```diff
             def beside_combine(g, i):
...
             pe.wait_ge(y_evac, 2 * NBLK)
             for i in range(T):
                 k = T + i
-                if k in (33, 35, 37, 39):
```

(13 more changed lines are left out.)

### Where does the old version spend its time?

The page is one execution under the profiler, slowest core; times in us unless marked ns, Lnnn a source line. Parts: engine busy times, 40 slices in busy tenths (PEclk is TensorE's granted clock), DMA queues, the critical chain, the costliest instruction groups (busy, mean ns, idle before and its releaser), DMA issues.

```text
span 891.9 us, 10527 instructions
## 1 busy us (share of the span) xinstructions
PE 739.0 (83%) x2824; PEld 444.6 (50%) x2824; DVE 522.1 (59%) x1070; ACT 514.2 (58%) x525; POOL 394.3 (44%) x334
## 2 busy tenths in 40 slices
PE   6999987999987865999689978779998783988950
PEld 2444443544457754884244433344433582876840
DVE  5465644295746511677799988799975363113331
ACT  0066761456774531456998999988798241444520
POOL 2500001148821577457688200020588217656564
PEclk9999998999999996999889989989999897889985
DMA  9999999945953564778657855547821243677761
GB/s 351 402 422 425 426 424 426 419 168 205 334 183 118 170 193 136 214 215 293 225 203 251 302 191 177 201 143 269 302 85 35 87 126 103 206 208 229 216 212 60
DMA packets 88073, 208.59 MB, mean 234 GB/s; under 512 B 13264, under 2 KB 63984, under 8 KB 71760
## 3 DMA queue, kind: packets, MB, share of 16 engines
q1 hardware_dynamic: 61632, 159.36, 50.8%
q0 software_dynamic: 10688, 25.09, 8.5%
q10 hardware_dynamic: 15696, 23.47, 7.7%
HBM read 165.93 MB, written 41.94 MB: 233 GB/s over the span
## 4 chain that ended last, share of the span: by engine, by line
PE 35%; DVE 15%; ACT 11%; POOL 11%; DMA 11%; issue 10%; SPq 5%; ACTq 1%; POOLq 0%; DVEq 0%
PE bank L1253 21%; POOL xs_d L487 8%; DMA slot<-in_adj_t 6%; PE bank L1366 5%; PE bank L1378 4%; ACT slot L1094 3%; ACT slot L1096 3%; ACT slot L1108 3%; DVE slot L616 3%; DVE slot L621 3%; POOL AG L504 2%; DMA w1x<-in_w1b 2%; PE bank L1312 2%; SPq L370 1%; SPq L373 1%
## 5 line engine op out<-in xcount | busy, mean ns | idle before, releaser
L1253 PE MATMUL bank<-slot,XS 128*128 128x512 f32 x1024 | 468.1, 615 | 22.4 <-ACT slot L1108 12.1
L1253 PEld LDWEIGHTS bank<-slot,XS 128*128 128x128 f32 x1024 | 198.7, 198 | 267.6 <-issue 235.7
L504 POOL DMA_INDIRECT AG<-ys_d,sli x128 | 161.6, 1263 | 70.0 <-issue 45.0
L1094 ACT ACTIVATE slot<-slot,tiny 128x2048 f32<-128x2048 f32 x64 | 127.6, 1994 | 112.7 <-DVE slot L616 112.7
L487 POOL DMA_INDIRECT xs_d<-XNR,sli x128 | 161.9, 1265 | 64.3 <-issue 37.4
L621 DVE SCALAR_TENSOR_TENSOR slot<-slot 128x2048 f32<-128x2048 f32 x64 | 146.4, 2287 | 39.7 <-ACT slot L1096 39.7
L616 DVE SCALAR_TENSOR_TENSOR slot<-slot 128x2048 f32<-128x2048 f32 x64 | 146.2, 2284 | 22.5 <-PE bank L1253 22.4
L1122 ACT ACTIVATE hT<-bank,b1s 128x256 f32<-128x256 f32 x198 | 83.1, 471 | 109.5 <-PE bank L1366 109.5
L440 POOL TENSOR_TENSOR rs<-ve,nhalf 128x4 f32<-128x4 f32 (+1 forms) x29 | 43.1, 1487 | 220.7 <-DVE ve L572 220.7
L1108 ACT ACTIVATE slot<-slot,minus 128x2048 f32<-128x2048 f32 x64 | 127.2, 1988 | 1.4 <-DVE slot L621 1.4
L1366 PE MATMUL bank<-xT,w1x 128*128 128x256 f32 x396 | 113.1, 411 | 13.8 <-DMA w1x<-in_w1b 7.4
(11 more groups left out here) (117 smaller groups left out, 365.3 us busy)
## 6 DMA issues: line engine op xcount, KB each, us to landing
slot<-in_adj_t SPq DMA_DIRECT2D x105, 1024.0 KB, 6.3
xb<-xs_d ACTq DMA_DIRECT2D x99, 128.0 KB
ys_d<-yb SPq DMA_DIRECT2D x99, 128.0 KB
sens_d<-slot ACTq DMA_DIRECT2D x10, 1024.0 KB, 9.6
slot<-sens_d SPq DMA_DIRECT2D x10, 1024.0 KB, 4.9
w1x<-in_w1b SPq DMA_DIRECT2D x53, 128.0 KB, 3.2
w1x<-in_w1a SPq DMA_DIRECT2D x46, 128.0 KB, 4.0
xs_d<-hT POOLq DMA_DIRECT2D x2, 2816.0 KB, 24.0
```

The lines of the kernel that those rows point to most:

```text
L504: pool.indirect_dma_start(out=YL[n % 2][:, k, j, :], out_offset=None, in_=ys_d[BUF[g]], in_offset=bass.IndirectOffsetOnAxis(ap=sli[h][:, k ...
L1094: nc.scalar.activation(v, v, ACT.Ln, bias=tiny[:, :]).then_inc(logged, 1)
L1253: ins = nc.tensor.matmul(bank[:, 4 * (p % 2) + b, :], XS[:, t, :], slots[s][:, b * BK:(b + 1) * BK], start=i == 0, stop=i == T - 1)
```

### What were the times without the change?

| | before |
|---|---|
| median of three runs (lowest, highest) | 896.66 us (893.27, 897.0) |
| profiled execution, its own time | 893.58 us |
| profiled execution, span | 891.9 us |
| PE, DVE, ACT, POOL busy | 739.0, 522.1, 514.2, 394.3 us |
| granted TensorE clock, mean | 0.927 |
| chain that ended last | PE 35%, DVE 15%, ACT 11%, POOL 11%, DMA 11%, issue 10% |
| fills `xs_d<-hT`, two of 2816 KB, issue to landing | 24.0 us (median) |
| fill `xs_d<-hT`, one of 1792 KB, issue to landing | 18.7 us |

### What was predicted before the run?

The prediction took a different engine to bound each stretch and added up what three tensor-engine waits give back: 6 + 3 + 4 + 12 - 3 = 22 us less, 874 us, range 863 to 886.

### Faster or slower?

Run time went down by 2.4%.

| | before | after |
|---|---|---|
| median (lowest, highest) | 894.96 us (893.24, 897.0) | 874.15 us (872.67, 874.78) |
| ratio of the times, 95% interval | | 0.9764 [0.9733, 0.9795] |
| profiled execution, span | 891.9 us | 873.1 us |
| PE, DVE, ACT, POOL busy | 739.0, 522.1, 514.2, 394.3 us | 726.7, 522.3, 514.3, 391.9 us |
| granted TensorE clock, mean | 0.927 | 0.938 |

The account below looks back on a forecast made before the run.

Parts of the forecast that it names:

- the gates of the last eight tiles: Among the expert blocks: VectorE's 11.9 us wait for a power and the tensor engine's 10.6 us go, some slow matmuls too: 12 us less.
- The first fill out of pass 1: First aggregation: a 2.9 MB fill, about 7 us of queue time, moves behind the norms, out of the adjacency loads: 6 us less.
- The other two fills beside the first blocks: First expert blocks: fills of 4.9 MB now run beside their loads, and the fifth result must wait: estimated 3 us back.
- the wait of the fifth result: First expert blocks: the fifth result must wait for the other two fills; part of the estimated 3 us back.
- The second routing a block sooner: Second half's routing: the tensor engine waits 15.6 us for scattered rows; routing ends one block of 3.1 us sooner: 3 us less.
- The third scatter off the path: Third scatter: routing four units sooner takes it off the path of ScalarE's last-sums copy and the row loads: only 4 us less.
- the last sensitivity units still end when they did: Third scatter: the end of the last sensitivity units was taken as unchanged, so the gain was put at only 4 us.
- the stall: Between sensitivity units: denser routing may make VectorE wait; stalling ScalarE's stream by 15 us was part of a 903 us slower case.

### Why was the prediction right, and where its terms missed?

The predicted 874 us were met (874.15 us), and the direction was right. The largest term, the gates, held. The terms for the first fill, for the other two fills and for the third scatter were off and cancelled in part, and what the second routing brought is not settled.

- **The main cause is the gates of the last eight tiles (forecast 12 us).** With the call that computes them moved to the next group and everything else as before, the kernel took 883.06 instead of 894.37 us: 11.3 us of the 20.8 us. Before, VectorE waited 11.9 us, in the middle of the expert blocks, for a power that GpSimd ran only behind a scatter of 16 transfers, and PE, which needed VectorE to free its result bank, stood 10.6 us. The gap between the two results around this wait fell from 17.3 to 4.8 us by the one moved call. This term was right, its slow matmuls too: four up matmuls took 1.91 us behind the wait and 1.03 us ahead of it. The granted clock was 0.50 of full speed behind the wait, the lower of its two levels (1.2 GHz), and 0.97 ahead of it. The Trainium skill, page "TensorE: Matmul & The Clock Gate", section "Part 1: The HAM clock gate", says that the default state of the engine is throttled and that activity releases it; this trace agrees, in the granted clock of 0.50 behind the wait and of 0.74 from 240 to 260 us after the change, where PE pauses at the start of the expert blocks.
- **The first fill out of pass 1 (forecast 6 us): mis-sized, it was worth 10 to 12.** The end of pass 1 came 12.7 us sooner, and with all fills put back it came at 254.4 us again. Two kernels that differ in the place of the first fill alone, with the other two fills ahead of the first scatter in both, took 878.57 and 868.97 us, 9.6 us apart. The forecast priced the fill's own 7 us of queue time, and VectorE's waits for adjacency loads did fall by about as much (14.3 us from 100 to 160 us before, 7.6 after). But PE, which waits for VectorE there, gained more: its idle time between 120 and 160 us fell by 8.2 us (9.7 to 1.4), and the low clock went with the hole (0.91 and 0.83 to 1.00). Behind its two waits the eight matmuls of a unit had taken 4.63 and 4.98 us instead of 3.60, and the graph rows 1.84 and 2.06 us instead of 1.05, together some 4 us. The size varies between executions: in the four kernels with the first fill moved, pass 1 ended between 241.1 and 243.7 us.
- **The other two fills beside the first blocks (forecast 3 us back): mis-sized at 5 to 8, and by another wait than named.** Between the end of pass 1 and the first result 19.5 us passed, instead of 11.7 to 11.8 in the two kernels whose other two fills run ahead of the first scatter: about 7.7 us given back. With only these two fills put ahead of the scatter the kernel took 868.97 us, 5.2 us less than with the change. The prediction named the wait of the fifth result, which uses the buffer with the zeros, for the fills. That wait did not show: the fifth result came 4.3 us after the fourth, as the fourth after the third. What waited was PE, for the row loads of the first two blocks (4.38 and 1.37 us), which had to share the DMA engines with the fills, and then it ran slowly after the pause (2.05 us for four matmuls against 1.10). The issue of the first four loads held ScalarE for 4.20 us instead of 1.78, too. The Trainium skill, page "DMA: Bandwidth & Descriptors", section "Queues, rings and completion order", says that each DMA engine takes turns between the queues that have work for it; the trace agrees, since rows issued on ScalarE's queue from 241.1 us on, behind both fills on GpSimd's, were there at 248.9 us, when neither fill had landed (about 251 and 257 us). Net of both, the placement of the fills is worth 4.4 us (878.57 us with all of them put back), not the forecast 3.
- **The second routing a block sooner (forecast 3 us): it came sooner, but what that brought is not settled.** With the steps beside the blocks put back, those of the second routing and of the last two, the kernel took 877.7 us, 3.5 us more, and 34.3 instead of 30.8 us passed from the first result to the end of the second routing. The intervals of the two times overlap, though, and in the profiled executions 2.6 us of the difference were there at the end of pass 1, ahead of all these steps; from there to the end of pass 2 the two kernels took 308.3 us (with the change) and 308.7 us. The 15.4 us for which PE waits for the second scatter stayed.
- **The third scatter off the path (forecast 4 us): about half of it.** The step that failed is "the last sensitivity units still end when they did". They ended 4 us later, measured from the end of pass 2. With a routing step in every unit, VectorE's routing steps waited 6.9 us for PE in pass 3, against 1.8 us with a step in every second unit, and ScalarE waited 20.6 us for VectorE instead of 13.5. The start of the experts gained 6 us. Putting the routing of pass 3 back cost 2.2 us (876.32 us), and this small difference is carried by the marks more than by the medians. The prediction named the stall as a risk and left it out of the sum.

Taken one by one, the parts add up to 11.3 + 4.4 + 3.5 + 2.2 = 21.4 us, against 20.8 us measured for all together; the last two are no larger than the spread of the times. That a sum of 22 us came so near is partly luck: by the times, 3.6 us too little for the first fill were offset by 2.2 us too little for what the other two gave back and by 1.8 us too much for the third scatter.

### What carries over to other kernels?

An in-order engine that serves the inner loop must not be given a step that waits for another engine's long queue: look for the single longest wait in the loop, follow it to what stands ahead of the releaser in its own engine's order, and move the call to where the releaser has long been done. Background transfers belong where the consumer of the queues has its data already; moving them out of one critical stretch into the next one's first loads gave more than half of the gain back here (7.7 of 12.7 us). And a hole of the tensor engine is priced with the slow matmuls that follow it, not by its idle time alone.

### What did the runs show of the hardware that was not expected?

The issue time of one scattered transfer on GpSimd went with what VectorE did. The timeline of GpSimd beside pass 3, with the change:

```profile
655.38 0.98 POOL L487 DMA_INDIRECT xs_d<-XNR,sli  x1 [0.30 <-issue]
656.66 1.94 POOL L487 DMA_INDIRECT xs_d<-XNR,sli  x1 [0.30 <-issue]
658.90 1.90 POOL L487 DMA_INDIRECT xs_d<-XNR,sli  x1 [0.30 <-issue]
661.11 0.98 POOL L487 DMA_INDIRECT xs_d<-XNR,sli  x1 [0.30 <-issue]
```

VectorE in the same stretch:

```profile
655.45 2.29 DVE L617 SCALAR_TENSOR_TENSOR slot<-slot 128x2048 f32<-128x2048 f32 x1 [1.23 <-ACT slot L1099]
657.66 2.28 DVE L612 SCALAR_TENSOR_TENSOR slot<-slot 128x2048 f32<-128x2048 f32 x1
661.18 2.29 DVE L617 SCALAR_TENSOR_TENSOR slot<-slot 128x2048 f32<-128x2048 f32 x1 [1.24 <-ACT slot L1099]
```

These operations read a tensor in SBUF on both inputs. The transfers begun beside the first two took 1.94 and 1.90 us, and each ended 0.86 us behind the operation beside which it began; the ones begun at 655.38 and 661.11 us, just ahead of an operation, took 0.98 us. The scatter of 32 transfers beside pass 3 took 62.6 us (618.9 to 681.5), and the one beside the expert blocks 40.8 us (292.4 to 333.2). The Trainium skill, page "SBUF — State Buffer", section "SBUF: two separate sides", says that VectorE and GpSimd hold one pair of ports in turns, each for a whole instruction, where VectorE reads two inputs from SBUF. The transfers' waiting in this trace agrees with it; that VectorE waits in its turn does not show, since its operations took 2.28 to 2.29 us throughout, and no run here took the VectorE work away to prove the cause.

──────

◆ **DESCRIPTION OF THE TASK**
For the word "terms", count the lines of the data that contain it and give only the count.

◆ **RESULT FOR THIS EXERCISE**
2